Technology-musing aside, I think kitchens will still be the center of the home in the 2060s.

It certainly is the center of our home.

The kitchen isn’t just where we cook. 

It’s where we convene. 

We have laughed, cried, made plans for the future, and grieved lost loved ones in this kitchen.

We have confessed, shared fears, rejoiced and realized universal truth.

We have been ourselves and found ourselves as part of a larger extended family.

We have forged lasting connections.

Our kitchen is the heart of our home.

We hope you feel that and wish you a legacy of the same.

Cheers and blessings, 

The family at Glover Gardens

Final Thoughts

We are in Mississippi at Gumbo Cove right now, having escaped the siege for a Thanksgiving weekend trip, and I tried to read these letters out loud to the Grill-Meister and our Musical Millennial. I made it about 3/4 of the way through, and then got that telltale catch in my throat, right at the point where it says, “grieved lost loved ones”.

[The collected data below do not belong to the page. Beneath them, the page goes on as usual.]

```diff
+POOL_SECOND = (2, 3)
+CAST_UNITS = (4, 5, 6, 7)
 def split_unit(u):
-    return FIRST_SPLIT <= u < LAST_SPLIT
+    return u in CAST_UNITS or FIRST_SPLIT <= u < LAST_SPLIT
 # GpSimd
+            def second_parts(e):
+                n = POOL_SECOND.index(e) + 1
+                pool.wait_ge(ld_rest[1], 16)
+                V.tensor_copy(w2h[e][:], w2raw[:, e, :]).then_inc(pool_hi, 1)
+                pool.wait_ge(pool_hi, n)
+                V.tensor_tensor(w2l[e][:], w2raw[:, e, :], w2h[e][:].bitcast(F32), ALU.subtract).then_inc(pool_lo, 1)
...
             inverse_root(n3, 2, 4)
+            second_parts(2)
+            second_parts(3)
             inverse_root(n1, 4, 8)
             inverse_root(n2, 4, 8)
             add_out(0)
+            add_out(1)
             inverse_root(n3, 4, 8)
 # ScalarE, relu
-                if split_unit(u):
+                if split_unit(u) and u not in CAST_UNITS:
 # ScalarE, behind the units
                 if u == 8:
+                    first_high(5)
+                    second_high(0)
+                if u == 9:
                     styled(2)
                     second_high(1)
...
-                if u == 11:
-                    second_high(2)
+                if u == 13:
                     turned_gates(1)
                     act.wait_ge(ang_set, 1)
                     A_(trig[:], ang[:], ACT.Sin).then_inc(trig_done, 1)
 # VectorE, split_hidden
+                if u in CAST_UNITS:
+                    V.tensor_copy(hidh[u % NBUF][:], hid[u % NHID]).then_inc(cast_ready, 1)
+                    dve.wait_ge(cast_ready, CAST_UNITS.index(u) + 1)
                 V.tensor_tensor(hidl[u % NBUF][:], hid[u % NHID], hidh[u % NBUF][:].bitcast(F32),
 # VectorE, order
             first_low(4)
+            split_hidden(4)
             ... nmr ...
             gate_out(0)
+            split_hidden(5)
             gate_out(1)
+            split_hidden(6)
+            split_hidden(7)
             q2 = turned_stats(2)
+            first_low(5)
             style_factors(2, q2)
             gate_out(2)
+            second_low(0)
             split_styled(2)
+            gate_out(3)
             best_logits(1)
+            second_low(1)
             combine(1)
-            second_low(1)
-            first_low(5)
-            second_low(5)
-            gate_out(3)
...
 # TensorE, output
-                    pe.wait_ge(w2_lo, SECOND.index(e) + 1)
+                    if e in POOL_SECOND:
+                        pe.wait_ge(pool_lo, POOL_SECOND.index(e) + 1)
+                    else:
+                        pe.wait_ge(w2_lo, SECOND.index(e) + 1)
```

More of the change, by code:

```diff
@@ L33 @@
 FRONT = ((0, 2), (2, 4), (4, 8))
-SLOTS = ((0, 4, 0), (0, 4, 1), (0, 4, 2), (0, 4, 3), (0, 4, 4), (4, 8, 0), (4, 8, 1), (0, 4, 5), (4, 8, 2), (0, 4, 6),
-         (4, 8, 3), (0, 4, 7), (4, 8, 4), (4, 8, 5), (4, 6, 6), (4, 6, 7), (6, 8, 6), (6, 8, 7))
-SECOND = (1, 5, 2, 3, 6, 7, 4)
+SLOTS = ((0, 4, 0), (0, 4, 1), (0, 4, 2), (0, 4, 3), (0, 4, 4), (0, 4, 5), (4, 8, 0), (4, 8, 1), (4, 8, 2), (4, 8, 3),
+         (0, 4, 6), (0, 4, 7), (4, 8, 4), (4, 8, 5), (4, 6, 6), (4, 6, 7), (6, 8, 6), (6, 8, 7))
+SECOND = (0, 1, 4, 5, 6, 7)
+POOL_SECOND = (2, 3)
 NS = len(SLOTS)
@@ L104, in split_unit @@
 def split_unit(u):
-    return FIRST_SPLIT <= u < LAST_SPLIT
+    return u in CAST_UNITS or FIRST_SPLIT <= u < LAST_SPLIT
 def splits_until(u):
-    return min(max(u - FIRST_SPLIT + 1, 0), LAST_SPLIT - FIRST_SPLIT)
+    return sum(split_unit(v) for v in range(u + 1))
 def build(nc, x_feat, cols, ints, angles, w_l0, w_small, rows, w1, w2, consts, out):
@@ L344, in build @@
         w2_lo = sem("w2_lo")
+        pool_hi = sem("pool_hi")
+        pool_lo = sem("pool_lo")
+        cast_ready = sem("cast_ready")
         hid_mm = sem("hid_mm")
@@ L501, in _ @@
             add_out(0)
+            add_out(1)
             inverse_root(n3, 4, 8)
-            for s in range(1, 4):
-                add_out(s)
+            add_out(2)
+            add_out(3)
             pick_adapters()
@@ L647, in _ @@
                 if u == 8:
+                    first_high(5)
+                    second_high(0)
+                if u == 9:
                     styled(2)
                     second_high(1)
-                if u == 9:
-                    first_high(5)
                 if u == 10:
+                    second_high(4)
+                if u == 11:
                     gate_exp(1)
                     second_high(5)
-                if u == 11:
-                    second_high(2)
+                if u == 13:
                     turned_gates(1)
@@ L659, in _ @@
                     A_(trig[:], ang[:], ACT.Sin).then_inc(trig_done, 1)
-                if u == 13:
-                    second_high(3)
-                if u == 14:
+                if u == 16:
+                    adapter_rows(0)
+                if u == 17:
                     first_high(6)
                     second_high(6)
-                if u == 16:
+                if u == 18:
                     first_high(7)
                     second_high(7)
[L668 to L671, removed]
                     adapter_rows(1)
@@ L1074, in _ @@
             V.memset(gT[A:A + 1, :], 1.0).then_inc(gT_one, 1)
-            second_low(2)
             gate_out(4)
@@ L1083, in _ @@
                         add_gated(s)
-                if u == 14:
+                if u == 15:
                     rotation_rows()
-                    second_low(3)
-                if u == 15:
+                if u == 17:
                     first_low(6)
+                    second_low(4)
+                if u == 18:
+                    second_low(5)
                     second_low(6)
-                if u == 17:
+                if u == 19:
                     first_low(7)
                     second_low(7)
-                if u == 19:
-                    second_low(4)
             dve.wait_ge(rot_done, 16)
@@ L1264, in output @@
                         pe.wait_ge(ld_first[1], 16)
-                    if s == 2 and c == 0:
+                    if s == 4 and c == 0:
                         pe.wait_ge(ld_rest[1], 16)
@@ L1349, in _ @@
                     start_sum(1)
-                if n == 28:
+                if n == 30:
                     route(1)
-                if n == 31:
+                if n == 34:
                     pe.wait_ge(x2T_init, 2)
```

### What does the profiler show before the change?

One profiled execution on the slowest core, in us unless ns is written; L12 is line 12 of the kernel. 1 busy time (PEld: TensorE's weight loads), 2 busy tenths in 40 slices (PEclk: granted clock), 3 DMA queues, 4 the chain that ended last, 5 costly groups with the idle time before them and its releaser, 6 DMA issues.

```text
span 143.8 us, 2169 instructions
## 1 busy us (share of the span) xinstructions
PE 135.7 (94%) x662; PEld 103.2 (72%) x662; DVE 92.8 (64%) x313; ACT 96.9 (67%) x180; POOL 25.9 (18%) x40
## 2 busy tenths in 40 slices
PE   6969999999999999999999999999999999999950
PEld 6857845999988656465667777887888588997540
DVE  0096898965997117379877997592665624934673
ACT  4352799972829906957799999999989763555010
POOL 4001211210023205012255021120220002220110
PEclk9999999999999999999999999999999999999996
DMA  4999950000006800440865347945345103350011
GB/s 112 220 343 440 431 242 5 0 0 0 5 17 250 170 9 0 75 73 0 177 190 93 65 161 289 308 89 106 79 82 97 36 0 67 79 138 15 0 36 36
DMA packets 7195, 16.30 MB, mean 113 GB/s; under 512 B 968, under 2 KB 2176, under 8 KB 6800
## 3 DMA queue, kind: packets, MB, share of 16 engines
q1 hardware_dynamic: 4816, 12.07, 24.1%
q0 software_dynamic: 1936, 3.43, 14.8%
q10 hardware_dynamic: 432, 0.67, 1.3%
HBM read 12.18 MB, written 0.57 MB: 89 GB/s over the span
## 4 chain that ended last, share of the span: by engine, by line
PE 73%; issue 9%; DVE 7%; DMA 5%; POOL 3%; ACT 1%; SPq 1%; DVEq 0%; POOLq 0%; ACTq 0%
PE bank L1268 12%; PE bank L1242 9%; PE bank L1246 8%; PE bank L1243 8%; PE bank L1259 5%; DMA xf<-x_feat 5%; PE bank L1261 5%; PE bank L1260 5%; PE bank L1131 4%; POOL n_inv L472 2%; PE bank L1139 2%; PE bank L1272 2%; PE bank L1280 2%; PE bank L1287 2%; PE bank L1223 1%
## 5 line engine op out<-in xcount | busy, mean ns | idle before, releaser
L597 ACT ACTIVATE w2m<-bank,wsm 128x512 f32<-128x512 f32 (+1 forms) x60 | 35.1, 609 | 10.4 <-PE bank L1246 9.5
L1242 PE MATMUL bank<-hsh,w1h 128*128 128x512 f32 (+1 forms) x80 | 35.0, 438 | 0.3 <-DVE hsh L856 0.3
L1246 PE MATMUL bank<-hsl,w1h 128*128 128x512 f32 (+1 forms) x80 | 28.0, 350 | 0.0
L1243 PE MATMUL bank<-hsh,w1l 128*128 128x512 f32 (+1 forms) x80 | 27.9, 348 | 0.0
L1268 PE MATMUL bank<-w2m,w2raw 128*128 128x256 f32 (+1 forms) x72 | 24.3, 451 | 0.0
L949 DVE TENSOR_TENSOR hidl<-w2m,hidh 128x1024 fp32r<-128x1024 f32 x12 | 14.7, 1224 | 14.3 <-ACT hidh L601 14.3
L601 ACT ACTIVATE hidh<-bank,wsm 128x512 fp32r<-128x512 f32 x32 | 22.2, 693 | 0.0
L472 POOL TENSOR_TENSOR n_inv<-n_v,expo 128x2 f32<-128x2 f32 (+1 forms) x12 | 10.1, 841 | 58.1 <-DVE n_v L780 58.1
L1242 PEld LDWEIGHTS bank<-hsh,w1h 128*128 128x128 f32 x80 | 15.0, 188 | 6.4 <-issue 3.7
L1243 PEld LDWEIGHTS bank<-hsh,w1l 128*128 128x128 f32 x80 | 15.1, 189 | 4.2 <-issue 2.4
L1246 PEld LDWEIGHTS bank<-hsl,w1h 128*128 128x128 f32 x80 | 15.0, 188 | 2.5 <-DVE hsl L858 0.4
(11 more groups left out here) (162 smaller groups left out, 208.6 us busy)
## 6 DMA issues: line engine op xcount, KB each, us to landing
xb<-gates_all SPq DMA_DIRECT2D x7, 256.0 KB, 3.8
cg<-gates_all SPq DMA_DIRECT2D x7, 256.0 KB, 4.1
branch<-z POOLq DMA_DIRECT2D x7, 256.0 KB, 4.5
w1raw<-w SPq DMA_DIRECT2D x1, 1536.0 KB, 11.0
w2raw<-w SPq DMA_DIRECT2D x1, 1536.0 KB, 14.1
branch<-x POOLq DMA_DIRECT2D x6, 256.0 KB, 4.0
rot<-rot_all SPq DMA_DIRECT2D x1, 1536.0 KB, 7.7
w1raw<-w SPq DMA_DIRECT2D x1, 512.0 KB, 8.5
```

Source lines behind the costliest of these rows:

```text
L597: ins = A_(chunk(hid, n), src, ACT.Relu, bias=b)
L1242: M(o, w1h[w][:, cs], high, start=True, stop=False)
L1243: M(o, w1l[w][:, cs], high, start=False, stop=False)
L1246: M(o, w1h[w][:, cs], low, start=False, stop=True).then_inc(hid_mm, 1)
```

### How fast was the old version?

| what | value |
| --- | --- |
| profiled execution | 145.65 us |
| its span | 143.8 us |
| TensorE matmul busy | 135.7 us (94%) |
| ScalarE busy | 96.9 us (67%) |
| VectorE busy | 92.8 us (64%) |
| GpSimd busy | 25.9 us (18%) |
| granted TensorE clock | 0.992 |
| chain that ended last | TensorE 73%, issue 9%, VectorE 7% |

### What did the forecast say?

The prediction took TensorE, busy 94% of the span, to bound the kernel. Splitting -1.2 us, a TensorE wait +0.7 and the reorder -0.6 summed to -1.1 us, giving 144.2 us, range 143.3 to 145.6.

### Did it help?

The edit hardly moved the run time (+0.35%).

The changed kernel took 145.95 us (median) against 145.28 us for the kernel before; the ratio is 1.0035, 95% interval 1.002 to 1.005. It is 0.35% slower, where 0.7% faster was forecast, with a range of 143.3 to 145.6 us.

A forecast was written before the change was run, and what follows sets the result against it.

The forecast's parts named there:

There are so many memories in that kitchen of souls who have been here but are now lost to us – but who are whole across the rainbow in their new form. If you are reading this, please name those souls in your hearts. For me, it is Mildred, Theresa, Pat, Steve, Camron, Frank, Ruth and Jimmy.

Pennies from heaven.

© 2021, Glover Gardens



2 thoughts on “Kitchen Remodel: Message in a Bottle”

  • I love these letters, tank you for sharing them.
    People in my heart and who I’m grateful for that I had them in my life are grandma Rosi, Käthe, Helmut, Robert and Günter.

    • Thank you, Jan. Continuing to say their names is important, isn’t it?

      My list would be longer if I went further back in time… but I was being specific to the souls who were with us in that kitchen in the past 13.5 years.